Be arranged at by one metal level on this flexible material layer, this metal level and this electrode layer insulate;

One second protective layer is formed on this metal level;

Wherein, this flexible material thickness is between 12 ~ 45 μm.

8. there is the manufacture method of micro-resistive element of flexible material layer as claimed in claim 7, it is characterized in that, utilize a glue-line that this flexible material layer is fitted in this resistive layer.

9. have the manufacture method of micro-resistive element of flexible material layer as claimed in claim 8, it is characterized in that, the material of this glue-line is epoxy resin or acryl resin.

10. have the manufacture method of micro-resistive element of flexible material layer as claimed in claim 7, it is characterized in that, this metal level comprises one first sheet metal disconnected from each other and one second sheet metal.

11. manufacture methods as claimed in claim 7 with micro-resistive element of flexible material layer, it is characterized in that, the material of this flexible material layer is polyimides or polyethylene terephthalate.
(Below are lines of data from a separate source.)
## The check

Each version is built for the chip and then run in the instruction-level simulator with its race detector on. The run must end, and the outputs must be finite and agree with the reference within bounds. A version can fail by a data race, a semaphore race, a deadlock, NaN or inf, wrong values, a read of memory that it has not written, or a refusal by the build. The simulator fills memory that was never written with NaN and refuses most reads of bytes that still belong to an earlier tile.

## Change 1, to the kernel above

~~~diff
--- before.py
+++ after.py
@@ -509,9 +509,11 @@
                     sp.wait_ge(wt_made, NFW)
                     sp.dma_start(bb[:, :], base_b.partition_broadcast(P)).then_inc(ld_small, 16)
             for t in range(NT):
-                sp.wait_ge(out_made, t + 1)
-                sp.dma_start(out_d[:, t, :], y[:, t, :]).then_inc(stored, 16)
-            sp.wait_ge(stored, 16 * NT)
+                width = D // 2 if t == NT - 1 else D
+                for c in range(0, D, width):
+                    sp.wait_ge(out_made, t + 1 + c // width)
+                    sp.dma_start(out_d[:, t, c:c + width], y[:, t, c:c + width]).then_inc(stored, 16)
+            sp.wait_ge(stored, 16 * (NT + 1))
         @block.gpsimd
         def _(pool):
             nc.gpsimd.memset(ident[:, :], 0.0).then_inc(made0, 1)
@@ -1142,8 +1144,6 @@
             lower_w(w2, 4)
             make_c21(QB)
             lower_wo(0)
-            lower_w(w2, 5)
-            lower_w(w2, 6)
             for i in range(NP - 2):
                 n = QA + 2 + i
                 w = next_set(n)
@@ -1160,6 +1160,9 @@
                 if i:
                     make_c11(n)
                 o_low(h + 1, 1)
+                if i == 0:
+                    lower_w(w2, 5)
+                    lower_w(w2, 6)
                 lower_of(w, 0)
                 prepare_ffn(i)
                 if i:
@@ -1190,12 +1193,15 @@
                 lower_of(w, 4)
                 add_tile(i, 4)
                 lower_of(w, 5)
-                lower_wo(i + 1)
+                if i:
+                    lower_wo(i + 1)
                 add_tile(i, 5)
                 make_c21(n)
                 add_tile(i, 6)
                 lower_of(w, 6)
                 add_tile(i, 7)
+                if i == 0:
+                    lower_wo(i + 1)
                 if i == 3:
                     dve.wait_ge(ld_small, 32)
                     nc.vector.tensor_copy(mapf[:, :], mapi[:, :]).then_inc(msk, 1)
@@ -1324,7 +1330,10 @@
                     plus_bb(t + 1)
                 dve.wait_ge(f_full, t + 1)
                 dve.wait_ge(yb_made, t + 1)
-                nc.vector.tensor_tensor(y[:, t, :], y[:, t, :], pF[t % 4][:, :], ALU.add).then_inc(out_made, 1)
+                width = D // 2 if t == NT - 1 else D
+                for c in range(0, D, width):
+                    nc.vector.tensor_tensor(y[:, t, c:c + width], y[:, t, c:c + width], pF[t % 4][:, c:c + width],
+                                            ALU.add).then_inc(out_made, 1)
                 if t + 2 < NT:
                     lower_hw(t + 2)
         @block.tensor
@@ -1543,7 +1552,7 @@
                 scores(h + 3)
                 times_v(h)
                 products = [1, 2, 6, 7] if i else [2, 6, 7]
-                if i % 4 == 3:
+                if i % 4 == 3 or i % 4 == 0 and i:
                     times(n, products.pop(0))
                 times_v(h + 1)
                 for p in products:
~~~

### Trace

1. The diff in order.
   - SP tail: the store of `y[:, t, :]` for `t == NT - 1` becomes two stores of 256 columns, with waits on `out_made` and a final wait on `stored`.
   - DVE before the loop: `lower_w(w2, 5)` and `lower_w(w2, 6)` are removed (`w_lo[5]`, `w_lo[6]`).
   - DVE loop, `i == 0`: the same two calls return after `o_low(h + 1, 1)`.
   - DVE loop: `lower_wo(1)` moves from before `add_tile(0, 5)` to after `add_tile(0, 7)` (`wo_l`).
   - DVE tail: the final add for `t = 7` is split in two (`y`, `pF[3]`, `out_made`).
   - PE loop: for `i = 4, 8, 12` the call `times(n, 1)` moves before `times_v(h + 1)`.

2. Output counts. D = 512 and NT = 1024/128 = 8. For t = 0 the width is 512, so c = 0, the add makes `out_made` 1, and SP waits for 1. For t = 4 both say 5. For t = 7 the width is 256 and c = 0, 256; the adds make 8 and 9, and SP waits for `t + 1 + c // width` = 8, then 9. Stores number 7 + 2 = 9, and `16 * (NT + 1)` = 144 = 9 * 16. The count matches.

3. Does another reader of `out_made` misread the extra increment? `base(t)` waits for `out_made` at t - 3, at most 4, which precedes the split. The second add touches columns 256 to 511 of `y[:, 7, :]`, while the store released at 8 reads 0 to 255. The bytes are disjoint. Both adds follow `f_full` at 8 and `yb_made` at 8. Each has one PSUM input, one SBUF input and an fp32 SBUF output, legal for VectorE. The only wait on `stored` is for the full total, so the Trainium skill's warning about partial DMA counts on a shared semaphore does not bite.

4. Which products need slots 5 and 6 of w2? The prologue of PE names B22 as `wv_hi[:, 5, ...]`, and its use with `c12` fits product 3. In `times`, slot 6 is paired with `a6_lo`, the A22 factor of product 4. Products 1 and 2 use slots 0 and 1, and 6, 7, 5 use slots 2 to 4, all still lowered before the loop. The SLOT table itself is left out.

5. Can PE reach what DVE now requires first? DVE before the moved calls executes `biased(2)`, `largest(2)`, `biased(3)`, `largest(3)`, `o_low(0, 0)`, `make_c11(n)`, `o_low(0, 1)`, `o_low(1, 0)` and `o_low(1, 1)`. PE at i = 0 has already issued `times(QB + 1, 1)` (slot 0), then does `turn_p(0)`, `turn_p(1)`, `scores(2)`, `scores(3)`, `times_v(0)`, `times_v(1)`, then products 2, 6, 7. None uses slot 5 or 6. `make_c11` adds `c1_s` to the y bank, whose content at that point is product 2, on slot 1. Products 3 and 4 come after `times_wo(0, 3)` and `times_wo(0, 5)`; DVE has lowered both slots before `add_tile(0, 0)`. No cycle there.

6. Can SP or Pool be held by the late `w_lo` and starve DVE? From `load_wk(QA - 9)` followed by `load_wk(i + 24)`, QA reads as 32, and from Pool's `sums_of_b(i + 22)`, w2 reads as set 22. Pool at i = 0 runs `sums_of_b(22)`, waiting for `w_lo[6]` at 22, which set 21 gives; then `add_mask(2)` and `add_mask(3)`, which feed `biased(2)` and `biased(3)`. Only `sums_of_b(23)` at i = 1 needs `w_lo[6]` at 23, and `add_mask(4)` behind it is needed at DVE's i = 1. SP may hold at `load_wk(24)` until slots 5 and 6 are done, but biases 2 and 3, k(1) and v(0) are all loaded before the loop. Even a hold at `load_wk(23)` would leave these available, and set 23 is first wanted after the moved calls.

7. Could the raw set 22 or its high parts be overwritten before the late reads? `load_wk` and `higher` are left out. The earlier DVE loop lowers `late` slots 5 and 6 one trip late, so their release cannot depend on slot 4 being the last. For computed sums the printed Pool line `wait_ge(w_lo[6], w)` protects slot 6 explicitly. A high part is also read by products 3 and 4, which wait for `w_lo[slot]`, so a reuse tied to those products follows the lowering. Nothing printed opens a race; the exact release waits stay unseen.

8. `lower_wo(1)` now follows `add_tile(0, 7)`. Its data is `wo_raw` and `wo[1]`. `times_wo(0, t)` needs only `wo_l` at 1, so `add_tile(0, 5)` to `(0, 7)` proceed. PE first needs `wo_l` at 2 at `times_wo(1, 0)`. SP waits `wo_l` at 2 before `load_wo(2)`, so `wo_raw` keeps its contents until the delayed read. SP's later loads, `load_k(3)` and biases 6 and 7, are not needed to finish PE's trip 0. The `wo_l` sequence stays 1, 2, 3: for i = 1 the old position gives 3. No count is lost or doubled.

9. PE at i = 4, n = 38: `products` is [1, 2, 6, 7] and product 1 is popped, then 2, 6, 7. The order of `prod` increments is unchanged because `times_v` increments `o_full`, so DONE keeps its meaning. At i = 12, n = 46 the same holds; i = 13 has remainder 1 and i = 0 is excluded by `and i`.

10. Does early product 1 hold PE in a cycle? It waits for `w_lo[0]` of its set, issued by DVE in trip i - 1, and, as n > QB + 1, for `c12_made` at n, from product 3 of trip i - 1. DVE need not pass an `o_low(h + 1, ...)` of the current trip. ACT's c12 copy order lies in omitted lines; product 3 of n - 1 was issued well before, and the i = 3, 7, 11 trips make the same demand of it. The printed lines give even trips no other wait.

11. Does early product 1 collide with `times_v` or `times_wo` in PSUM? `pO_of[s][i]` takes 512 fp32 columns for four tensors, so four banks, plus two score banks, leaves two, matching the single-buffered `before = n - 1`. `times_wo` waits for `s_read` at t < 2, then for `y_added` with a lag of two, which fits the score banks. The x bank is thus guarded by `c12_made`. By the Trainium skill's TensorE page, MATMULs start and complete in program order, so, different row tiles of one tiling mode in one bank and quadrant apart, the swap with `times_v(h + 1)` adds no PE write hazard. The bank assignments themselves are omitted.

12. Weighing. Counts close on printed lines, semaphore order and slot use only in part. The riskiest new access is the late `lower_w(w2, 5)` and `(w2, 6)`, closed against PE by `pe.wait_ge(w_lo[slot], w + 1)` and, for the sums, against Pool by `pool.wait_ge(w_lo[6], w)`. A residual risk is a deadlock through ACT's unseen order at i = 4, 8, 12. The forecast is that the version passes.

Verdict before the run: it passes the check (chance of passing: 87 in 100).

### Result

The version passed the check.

12. 1 kinds of manufacture methods with micro-resistive element of flexible material layer, is characterized in that, comprise:

The flexible material layer and a resistive layer that are directly bonded with each other are provided;

Be arranged on by one metal level on this flexible material layer, this metal level and electrode layer insulate;

One second protective layer is formed on this metal level; And

Be formed at by one electrode layer below this resistive layer, this electrode layer has the first electrode section and the second electrode section that are separated from each other;

Wherein, this flexible material thickness is between 12 ~ 45 μm.

13. manufacture methods as claimed in claim 12 with micro-resistive element of flexible material layer, is characterized in that, this flexible material layer utilizes printing or coating to be directly formed on this resistive layer and obtains through overcure.

14. manufacture methods as claimed in claim 12 with micro-resistive element of flexible material layer, it is characterized in that, this resistive layer is formed on flexible material layer with thick-film technique or thin-film technique.

15. manufacture methods as claimed in claim 12 with micro-resistive element of flexible material layer, it is characterized in that, the material of this flexible material layer is polyimides or polyethylene terephthalate.